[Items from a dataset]
※

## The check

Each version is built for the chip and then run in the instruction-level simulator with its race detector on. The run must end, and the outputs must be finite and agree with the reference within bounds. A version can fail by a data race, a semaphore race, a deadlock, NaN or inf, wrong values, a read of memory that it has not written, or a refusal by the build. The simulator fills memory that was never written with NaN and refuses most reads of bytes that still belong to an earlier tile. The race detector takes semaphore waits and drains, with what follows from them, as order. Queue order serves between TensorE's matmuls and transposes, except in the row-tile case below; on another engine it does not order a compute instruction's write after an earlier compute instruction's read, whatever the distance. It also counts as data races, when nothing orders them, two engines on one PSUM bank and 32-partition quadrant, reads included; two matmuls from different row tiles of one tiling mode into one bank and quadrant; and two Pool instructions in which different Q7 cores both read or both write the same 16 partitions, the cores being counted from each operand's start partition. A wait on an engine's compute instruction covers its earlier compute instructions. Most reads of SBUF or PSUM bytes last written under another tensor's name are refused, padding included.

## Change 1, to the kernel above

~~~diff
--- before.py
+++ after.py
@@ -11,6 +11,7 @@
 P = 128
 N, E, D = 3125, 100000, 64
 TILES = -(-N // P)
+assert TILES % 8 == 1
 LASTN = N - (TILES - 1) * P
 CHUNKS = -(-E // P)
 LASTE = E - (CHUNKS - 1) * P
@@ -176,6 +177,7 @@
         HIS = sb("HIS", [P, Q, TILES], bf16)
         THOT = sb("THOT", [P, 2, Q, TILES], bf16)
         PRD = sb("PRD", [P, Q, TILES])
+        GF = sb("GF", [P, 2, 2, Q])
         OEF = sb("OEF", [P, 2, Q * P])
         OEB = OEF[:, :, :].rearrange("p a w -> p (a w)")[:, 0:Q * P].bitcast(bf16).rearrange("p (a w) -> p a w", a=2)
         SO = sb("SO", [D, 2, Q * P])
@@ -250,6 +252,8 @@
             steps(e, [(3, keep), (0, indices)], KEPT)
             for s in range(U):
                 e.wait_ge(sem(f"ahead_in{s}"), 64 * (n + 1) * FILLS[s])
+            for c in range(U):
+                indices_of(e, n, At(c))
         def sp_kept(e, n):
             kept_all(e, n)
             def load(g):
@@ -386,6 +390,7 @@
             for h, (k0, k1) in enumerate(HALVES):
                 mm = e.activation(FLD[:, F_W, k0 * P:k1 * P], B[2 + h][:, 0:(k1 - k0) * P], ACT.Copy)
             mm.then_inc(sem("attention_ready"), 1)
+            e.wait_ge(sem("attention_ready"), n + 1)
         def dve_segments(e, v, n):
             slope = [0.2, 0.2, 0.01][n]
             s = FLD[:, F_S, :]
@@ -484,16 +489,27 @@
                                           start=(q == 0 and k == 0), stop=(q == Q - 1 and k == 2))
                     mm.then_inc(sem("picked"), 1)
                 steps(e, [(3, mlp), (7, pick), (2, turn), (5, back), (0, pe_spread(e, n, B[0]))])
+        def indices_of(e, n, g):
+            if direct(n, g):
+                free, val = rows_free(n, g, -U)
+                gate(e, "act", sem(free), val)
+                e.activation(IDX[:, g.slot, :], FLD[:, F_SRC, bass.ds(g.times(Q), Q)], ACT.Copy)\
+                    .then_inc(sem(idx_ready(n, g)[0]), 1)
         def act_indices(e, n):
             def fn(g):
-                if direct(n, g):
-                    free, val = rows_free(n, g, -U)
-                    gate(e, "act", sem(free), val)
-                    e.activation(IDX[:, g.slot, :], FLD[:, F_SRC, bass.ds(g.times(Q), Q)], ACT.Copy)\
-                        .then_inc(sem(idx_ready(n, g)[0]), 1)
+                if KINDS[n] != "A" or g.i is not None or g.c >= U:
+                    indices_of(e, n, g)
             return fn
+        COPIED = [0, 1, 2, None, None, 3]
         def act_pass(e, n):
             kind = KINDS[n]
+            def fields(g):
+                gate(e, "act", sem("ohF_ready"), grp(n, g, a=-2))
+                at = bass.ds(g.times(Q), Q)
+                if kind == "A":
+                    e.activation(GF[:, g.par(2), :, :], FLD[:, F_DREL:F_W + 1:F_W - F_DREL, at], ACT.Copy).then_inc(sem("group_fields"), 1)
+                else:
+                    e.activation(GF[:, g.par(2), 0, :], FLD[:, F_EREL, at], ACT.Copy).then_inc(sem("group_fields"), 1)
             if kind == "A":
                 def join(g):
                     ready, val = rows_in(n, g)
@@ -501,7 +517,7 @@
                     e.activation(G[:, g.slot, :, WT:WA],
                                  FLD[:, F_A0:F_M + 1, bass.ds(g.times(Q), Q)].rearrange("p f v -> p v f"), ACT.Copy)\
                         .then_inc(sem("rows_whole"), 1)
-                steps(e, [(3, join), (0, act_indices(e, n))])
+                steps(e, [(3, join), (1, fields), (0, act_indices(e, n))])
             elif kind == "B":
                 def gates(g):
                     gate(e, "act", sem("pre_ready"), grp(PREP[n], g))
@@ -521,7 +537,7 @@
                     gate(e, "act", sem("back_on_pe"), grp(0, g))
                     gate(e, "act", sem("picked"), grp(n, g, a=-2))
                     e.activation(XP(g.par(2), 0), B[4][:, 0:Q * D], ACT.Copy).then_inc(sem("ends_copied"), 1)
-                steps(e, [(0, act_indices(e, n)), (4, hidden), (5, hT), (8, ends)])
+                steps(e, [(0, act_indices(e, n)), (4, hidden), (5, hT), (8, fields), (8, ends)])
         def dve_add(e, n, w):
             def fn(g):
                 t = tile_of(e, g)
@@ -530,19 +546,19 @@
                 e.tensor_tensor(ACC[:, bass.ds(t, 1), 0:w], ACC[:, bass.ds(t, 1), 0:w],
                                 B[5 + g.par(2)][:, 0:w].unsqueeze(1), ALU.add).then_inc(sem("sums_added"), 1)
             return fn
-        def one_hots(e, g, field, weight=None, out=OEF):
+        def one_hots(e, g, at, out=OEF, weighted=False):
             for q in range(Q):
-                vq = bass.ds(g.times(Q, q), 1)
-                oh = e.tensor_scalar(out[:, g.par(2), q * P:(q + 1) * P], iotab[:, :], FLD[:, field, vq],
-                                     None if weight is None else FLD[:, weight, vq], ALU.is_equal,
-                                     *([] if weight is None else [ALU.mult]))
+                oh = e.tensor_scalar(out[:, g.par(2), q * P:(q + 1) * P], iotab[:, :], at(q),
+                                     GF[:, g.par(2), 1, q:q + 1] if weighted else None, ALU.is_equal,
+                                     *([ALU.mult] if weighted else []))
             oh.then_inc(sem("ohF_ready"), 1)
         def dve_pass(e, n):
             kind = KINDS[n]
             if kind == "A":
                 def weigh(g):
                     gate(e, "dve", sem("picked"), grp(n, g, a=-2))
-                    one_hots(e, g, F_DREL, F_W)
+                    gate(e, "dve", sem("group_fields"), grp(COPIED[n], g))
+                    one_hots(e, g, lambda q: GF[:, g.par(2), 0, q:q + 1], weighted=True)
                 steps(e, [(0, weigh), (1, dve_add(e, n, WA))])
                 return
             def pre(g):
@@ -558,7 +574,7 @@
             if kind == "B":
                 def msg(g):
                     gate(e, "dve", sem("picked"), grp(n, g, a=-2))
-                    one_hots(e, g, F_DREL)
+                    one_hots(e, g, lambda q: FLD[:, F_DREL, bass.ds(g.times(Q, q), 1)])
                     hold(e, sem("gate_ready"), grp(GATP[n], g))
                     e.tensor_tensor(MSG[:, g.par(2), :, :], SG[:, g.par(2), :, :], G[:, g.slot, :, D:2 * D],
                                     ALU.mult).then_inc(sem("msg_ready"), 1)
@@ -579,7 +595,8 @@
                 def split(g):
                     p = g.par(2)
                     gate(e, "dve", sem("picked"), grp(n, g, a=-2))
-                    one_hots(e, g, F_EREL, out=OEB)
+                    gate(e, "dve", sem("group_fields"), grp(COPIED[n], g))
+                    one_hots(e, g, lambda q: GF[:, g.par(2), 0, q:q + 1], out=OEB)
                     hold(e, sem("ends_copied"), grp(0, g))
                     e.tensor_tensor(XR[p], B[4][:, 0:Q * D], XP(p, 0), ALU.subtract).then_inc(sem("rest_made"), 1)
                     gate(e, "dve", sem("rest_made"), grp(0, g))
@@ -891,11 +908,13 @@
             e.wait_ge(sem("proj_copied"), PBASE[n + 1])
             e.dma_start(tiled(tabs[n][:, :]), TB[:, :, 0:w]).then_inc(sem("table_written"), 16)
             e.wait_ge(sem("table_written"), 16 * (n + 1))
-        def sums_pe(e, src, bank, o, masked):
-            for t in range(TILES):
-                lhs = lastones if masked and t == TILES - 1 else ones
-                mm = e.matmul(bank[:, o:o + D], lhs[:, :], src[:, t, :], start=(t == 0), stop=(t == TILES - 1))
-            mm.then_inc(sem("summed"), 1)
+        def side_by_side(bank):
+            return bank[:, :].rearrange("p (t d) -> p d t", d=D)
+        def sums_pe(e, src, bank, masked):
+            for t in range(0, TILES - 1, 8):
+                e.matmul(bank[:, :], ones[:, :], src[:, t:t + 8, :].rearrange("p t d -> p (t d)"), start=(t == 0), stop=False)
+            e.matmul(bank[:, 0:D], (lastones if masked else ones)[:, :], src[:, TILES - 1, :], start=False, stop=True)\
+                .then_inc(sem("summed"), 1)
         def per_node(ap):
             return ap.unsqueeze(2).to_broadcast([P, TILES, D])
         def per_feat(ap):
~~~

※

Requirement:
Give the number of lines in the data that contain the word "False", and add no other text.

Solution:
3